Em alguns minutos, vi os carros dos patrocinadores se aproximando e passando por mim, e finalmente a escolta da guarda nacional que trazia o condutor anterior com a tocha. Logo, um membro da guarda nacional me puxou para o meio da rua, abriu o gás da minha tocha e me posicionou de tal forma a receber a chama do condutor anterior. Era chegada a minha vez. A chama olímpica estava comigo. Cabia a mim a incumbência de carregá-la pelos próximos 200 metros e levá-la mais próxima da Olimpíada e das pessoas. Acho que me empolguei um pouco no começo e achei que estava em uma corrida de rua. De fato acho que saí correndo. Logo vi o fotógrafo que ia no carro da frente fazendo um sinal com a mão para eu reduzir o ritmo. Percebi isso e comecei a ir num trote muito mais leve. Mais ou menos na mesma hora chegamos a uma lombada, e um dos membros da guarda nacional me alertou para reduzir ainda mais. Vi também que o fotógrafo continuava fazendo o mesmo gesto, então imaginei que eu estava segurando a tocha muito em cima. Acabei baixando um pouco o braço e recebi um "jóinha" de volta. Olhei em volta, vi as pessoas felizes por estarem ali, aplaudindo a tocha. Acenei de volta e ainda soltei gritos de "Vai Brasil!" para algumas pessoas que estavam vestindo camisas da seleção. Eu também estava em um momento muito feliz por estar ali fazendo parte de tudo aquilo. Afinal, sempre gostei muito das Olimpíadas, principalmente por essa ideia de ver o esporte aproximando as pessoas e promovendo a paz entre os povos. Seria muito bom se hoje em dia fosse que nem era na Antiguidade, que todas as guerras e conflitos paravam durante 2 semanas para a Olimpíada. E o revezamento da tocha é o que há de mais simbólico nisso tudo, daí que eu estava realmente muito feliz com a oportunidade que me foi dada de fazer parte deste momento tão especial. Mas o que é bom dura pouco. Logo alcancei o próximo condutor, passei a chama olímpica adiante e fui conduzido de volta para o ônibus dos condutores. Entreguei minha tocha para a organização mas ainda tive oportunidade de tirar mais algumas fotos.

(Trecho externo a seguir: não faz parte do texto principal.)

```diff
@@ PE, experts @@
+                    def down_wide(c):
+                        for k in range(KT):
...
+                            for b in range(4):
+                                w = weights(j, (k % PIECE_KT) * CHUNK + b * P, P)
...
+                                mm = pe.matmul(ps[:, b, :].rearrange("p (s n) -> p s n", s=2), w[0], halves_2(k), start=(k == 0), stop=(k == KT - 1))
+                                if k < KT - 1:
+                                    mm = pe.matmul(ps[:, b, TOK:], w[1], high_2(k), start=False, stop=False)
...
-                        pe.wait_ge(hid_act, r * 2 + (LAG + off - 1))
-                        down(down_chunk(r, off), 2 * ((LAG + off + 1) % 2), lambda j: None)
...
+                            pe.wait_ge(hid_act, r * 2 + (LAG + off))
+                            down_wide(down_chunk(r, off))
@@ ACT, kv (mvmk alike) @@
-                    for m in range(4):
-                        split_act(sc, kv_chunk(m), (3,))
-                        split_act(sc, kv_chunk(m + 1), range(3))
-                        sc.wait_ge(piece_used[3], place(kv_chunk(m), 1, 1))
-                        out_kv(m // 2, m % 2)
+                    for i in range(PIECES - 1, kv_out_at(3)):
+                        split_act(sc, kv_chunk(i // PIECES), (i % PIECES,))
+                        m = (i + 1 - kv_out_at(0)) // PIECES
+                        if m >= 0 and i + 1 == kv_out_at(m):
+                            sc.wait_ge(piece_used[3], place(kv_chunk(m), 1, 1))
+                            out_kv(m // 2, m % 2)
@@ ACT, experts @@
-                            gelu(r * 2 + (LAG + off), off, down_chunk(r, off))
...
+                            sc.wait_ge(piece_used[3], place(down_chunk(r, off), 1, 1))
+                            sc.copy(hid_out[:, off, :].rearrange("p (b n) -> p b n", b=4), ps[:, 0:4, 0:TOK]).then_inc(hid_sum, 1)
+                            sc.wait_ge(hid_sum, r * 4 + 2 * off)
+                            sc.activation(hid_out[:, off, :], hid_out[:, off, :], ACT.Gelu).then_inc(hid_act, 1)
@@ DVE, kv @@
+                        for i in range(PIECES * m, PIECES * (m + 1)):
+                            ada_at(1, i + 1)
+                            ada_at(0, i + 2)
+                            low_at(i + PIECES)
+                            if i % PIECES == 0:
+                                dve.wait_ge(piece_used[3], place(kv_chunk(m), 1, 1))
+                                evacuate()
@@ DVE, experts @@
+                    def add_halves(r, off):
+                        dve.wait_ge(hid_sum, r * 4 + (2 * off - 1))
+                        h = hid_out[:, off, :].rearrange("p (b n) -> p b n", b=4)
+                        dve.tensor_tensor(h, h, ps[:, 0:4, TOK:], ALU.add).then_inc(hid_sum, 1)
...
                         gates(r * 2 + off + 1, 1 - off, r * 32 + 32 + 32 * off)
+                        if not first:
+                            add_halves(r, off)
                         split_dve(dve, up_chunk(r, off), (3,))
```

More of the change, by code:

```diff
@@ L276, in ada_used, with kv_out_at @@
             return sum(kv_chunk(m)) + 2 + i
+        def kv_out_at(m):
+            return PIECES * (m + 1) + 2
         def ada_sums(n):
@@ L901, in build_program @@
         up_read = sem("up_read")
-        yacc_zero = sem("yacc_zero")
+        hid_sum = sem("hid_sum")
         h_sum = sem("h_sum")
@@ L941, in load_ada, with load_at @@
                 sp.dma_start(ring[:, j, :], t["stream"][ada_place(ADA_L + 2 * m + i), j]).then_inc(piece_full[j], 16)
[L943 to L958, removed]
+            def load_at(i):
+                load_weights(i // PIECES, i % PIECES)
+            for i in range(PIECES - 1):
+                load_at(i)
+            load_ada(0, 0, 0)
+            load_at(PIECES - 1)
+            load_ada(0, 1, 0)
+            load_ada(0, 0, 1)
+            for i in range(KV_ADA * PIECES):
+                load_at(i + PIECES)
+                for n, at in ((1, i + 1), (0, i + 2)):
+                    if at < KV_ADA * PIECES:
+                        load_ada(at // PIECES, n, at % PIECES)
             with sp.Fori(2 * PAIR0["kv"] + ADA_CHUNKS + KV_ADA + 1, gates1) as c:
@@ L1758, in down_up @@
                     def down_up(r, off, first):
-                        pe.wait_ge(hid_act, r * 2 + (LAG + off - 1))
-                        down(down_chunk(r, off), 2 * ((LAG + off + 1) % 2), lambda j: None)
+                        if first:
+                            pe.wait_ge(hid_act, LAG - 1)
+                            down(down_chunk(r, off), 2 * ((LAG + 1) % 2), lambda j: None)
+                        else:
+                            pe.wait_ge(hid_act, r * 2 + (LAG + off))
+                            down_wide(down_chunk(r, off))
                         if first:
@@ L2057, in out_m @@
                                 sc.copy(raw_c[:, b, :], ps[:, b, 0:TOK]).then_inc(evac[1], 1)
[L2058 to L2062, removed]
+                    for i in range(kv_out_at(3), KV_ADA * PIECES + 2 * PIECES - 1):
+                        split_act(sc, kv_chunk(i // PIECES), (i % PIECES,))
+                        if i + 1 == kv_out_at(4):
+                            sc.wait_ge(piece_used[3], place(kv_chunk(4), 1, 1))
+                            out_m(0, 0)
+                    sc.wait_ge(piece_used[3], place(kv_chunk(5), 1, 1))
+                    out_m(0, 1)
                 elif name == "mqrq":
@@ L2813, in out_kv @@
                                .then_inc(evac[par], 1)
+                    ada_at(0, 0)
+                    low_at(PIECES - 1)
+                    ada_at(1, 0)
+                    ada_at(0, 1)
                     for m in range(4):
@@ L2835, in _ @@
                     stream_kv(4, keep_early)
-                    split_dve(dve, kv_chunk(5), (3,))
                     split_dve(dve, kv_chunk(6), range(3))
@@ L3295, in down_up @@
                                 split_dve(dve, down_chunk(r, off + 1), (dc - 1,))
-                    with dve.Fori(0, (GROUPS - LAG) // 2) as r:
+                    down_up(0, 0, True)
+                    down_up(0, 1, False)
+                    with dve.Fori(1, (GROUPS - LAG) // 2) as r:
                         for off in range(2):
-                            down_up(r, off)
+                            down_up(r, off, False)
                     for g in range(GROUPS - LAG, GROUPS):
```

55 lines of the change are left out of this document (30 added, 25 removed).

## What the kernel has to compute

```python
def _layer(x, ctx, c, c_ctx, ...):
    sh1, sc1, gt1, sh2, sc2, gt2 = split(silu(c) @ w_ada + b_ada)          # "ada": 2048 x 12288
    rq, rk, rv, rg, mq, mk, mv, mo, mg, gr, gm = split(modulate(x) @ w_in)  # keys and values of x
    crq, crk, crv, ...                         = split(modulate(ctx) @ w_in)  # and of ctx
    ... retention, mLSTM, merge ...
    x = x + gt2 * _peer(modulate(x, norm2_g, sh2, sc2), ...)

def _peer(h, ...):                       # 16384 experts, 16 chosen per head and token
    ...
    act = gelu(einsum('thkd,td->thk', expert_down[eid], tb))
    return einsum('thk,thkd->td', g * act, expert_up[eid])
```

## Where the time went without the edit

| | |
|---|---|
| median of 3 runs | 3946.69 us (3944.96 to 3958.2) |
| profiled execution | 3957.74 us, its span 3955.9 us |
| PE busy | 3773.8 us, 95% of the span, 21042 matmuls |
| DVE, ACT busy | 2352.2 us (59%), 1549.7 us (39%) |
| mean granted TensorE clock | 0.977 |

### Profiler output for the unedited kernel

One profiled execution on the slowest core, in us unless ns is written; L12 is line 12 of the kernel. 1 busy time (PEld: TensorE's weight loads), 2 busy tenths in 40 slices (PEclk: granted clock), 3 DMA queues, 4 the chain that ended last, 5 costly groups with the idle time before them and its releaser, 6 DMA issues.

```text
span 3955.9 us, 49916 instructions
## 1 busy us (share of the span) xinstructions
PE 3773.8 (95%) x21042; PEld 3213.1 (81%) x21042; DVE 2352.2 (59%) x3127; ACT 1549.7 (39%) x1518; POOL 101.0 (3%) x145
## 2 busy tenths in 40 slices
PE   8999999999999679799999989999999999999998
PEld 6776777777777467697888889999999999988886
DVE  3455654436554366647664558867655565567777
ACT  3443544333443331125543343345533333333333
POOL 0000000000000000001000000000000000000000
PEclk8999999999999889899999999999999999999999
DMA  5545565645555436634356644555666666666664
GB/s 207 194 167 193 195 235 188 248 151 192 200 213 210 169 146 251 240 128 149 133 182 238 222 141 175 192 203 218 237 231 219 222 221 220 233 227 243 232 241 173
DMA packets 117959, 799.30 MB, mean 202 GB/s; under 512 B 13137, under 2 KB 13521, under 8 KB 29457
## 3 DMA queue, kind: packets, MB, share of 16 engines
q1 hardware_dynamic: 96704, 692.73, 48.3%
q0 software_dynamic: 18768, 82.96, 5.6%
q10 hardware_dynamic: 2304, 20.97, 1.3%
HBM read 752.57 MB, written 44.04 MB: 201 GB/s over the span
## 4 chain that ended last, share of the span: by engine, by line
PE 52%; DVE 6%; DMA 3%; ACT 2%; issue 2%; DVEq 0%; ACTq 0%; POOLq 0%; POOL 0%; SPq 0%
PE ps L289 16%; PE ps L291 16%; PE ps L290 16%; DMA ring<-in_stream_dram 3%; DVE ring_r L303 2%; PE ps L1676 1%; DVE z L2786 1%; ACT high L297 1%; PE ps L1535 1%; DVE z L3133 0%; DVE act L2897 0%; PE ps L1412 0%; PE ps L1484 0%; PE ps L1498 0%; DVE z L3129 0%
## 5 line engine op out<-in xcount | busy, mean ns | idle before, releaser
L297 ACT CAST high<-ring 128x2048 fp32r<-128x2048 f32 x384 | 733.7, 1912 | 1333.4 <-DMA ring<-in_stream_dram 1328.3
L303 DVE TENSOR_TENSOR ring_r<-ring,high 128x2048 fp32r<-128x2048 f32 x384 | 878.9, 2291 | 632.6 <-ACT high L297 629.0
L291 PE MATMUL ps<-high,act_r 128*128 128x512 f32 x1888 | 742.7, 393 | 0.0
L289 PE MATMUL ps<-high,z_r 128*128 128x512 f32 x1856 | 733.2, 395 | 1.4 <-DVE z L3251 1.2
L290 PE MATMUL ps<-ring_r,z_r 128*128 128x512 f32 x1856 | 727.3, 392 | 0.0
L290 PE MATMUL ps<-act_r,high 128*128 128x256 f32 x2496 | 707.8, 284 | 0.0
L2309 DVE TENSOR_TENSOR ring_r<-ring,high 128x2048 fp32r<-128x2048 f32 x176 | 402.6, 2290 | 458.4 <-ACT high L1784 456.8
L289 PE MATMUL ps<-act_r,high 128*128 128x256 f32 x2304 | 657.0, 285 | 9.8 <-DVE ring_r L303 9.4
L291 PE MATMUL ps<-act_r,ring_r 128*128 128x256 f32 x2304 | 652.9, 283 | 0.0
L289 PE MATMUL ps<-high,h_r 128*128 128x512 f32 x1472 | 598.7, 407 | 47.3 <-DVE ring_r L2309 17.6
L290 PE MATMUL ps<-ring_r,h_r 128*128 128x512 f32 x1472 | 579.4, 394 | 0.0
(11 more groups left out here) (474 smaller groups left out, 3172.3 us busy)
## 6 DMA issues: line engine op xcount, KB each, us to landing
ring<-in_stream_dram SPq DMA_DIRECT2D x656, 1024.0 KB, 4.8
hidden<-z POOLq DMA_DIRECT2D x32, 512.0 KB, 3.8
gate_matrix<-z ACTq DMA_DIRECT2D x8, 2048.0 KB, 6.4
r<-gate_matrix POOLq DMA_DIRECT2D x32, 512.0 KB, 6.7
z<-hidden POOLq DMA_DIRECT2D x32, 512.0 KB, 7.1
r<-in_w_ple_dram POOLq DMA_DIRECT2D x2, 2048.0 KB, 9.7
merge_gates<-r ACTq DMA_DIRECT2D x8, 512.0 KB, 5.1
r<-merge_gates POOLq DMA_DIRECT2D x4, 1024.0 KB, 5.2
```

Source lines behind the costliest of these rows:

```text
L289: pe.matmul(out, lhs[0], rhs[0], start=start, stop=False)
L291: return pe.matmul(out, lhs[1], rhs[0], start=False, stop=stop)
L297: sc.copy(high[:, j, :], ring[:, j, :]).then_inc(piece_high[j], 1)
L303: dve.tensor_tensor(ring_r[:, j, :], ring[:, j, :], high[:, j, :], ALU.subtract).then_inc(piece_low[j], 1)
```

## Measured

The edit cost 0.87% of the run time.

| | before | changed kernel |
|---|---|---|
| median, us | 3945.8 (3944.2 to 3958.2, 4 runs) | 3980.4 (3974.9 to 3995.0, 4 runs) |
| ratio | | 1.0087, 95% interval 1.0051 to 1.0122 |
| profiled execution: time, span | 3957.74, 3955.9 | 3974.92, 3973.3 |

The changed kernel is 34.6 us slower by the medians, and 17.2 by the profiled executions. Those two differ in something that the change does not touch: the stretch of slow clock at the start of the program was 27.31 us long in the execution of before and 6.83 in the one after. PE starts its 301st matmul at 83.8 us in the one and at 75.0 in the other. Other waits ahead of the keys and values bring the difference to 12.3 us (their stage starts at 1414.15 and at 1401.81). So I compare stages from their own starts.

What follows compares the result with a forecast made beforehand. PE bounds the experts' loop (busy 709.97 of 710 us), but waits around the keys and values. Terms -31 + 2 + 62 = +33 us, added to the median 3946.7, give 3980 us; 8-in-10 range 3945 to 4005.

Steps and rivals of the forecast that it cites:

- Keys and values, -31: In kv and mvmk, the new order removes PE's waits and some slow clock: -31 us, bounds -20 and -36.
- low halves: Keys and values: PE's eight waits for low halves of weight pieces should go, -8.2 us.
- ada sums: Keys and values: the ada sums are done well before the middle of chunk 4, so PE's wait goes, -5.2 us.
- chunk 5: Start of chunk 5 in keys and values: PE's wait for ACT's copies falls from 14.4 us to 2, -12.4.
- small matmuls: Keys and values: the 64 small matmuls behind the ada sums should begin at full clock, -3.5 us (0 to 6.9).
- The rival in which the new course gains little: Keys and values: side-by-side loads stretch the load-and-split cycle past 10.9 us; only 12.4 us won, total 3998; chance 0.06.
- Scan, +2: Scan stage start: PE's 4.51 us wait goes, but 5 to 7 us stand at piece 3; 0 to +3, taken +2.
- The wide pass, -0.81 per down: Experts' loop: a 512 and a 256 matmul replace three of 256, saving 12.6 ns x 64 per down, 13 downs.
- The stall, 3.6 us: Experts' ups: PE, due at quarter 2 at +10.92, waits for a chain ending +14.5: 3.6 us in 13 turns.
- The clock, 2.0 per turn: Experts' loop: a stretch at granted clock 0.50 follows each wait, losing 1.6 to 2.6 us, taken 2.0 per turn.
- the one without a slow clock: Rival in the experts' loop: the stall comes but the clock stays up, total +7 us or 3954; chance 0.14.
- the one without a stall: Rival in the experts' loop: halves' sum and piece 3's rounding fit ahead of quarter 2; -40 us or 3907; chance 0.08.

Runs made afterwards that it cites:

Como mencionei no começo do post, não se trata de uma história de uma corrida. Logo não posso encerrar este post com a foto de uma medalha. Deixo aqui então para finalizar a foto oficial do revezamento e também um certificado digital de condutor que recebi da organização. Eu até poderia ter adquirido uma tocha para recordação pessoal pela bagatela de aproximadamente 2 mil reais. Mas sinceramente, eu não fazia muita questão de guardar a tocha como recordação, mesmo sendo ela muito bonita. Além disso, o também belíssimo uniforme dos condutores para mim já é uma recordação pra lá de especial. Isso sem falar nas fotos, nos momentos, nas lembranças, que sempre marcarão esse dia para mim.